I have found an old diary from 1992, and it shows me buying an album by Ice Cube on 16 January – presumably Death Certificate – and then returning it on the 21st. I recall doing this sort of thing when an album didn’t quite live up to my expectation. I’d make a copy in between, and would then normally receive a credit note – I wasn’t claiming that the goods were faulty in any way, just that I’d changed my mind. The next entry in my diary (it wasn’t a ‘dear diary’ sort of diary, just full of random notes and essay deadlines) tells me I’d acquired something by the Ruthless Rap Assassins, which must have been their second album, Think, It Ain't Illegal Yet. I wasn’t overly enamoured with this record either but the whole buying and returning scam was by no means guaranteed to work, so I kept hold of it.

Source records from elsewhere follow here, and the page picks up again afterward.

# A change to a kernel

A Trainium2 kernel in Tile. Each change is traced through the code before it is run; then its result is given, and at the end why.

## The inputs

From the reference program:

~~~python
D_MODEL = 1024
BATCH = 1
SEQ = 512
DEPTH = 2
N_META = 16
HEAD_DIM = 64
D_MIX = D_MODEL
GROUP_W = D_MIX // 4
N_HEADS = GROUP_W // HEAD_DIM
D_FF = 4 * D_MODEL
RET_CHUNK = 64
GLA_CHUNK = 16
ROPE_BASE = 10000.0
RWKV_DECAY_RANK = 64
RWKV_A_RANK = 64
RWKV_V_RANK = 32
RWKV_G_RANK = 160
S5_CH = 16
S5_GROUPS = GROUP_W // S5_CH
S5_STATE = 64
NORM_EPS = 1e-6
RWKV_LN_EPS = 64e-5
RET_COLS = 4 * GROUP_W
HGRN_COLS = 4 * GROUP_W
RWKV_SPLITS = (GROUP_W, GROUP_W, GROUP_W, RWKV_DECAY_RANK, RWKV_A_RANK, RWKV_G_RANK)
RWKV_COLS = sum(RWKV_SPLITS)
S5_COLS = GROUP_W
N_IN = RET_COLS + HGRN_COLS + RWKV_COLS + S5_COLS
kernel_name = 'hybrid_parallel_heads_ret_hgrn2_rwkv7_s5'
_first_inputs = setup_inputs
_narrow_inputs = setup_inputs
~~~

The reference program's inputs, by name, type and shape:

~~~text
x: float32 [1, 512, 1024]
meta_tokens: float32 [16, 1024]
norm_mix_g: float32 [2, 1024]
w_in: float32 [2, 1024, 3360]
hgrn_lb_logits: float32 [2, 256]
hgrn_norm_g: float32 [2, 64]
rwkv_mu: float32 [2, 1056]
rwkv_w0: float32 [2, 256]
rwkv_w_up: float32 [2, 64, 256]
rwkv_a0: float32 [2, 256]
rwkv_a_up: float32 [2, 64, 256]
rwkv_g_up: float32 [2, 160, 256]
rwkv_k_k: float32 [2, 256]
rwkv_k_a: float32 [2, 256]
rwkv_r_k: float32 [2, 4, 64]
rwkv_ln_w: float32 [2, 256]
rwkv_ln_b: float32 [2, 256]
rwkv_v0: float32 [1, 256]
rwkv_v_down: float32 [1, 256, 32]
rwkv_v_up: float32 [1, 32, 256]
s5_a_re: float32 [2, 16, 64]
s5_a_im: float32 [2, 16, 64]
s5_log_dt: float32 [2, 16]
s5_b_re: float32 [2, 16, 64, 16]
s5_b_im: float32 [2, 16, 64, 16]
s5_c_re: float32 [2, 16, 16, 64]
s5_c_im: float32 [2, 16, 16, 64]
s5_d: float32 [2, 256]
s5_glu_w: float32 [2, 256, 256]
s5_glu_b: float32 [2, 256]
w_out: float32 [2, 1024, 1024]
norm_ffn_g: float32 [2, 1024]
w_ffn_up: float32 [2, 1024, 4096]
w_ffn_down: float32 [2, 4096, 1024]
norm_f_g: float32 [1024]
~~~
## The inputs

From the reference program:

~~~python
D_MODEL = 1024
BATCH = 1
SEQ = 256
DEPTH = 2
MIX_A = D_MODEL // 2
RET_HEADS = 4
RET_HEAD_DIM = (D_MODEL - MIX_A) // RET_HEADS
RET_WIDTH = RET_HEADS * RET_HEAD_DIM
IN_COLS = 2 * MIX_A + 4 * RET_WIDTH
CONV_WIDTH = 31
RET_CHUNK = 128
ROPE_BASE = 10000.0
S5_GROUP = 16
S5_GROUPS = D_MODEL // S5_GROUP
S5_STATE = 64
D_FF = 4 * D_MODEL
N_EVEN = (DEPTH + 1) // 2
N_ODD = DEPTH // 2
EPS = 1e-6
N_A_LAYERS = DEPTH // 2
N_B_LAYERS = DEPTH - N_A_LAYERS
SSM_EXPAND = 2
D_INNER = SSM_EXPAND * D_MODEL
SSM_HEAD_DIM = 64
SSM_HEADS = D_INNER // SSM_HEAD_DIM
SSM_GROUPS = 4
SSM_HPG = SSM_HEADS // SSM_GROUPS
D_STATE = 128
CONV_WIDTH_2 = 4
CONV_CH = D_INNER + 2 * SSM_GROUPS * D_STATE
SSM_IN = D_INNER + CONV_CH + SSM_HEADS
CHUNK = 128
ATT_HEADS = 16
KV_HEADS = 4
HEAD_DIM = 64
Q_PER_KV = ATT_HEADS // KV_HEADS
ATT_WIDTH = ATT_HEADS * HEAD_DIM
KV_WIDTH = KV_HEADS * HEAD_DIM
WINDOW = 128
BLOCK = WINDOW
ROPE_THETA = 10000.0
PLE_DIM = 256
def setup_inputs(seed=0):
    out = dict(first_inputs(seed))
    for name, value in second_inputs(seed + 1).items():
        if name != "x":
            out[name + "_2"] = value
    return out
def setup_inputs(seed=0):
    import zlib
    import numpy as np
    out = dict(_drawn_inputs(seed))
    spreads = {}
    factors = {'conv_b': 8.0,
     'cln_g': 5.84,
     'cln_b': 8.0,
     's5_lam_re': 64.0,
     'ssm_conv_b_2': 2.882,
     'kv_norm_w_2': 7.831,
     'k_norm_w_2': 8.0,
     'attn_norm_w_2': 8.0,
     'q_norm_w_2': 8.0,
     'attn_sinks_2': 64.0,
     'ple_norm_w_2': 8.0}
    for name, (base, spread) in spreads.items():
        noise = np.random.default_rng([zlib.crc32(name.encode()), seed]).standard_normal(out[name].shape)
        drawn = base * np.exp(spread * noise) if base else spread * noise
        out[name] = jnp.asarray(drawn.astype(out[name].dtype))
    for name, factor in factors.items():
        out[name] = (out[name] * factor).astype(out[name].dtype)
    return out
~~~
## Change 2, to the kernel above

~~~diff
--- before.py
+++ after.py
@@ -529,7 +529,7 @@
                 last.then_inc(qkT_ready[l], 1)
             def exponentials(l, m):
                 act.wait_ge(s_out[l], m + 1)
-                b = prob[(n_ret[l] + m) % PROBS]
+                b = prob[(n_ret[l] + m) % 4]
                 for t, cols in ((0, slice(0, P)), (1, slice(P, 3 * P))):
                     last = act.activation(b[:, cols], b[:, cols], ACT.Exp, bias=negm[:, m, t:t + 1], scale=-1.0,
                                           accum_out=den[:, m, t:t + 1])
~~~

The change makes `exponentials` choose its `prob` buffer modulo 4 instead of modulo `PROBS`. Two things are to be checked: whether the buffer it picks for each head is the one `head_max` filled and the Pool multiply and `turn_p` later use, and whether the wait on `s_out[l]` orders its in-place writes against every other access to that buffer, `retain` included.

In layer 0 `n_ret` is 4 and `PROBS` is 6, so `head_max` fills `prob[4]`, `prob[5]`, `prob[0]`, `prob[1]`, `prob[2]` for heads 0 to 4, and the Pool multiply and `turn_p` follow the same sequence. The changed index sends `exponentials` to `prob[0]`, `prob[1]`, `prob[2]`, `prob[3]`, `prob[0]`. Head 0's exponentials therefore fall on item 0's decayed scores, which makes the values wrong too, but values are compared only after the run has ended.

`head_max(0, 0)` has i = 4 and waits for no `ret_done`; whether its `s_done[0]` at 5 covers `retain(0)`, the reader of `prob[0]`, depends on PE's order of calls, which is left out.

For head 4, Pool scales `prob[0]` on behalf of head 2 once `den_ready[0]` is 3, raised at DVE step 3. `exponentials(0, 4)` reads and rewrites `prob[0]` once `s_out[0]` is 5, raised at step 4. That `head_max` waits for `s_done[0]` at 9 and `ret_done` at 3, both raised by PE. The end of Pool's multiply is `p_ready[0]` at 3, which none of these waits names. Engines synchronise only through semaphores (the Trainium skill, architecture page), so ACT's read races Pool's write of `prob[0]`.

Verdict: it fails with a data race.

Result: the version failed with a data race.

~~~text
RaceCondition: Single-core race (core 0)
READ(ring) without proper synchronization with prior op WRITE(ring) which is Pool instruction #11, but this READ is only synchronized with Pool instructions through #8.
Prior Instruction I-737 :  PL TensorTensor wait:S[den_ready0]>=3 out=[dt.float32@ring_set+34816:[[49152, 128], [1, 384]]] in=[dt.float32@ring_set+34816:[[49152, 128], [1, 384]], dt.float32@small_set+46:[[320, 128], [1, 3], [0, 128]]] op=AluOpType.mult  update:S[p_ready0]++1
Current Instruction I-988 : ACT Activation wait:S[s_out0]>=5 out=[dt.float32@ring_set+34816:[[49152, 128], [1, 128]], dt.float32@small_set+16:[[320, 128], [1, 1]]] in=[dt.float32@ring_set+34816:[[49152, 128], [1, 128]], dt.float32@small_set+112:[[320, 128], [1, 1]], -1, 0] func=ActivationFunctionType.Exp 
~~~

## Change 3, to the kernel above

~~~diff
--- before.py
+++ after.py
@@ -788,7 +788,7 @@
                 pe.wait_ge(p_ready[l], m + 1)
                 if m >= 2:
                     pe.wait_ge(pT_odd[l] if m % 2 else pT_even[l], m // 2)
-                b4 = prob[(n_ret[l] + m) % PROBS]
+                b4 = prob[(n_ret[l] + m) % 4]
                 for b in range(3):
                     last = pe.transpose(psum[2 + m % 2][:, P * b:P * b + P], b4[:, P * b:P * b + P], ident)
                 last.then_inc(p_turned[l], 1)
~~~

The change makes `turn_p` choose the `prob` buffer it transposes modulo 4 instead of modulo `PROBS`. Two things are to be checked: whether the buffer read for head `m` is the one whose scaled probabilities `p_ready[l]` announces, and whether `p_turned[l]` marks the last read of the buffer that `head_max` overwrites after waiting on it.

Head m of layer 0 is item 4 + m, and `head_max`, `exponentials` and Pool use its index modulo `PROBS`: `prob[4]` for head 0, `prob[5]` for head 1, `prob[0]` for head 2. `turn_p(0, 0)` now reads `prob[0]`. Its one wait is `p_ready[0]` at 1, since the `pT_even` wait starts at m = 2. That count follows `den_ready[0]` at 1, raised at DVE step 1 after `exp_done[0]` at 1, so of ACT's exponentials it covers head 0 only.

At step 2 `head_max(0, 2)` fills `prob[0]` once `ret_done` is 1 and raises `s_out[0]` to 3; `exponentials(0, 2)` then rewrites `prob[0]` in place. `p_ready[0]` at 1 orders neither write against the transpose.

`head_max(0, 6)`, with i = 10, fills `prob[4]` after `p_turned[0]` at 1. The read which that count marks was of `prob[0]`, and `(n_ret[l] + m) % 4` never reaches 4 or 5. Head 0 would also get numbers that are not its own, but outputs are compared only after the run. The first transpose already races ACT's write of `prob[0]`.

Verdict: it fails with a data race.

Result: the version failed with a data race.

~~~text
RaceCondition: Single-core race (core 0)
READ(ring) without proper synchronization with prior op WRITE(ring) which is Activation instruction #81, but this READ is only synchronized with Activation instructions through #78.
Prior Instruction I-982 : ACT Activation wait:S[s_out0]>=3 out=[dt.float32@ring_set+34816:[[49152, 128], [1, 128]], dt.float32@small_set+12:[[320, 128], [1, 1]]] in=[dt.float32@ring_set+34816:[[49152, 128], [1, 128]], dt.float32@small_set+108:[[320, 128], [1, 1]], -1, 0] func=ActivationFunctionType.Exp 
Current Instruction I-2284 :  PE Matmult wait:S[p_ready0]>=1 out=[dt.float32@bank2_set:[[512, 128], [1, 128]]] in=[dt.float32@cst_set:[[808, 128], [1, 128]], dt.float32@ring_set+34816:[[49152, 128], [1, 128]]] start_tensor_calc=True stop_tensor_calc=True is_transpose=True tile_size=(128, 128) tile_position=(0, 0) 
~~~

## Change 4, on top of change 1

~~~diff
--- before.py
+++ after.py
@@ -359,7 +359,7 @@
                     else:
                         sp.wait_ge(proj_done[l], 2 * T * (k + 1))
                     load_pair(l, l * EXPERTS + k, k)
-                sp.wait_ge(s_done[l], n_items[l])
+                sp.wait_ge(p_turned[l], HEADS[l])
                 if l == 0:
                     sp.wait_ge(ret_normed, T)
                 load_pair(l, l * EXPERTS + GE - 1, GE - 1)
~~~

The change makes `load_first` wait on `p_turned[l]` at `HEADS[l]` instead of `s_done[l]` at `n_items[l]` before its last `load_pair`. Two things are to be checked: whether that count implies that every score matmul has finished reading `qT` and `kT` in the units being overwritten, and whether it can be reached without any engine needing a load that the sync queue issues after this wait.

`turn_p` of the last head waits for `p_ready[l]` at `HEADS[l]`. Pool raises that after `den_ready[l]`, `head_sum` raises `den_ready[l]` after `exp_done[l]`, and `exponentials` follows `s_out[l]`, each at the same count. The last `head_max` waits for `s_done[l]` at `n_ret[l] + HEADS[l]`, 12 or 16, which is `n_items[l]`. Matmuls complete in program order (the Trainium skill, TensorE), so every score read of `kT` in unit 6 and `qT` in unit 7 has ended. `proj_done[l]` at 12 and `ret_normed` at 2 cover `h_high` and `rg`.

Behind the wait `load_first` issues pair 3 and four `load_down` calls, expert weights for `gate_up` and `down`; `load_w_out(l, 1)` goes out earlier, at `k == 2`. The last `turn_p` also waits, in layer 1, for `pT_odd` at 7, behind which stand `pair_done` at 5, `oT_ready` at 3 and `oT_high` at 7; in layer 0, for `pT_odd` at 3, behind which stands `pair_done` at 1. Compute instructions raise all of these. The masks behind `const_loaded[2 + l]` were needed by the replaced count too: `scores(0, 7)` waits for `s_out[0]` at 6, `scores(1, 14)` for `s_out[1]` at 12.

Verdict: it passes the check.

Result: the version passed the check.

The diary offers up other intriguing vignettes: a trip to Torquay; pitch-and-put in Central Park; haircut appointments; the Conservatives winning yet another general election; items of clothing bought in Bristol; scores from the European Championships in Sweden; the opening of Virgin Records in Plymouth Centre and going there on the first day with Mike; seeing Ecuadorian folk group Huellas play at Plymouth Arts Centre with Neil; the Olympic Games in Barcelona; turning out for Moses, a 5-a-side team some guys at school put together and for whom I provided the name; Argyle games attended, and numerous visits to some club called Fliks, as well as Ritzy and Expose. Clubbing at this point was nothing more than a rites of passage. The music these places played didn't interest me, which was generally house. The situation would improve significantly in 1993 when I discovered 'Jelly Jazz' at the Quay Club, but in the meantime I’d have to go along with it and do my best to avoid getting punched by anyone looking for a fight, which seemed to me almost everyone male outside of my extended social circle.


Cobi welcomes you to Barcelona.

I can remember reading about the Beastie Boys’ new album, Check Your Head, in Hip Hop Connection. This would have been early 1992, but I didn’t then buy the album and nor did I record it off of anyone. It wasn’t until 1994 that I finally got hold of it, off the back of Ill Communication, which the lead-single 'Sabotage' had propelled to the fore. An exploration of Paul’s Boutique ensued.
Brother J from X Clan once said he could stand the Beastie Boys muscling in on hip hop because they never posed as black men and behaved as who they were: white guys getting drunk. The Beastie Boys dropped the getting drunk thing very quickly, but they never adopted a persona that was outside of their own, which might explain their longevity. It’s a shame that I didn’t return to them sooner, but I’ve kept up with them ever since, conscious that it was the Beastie Boys who introduced me to rap music, even if it was Public Enemy that sealed the deal.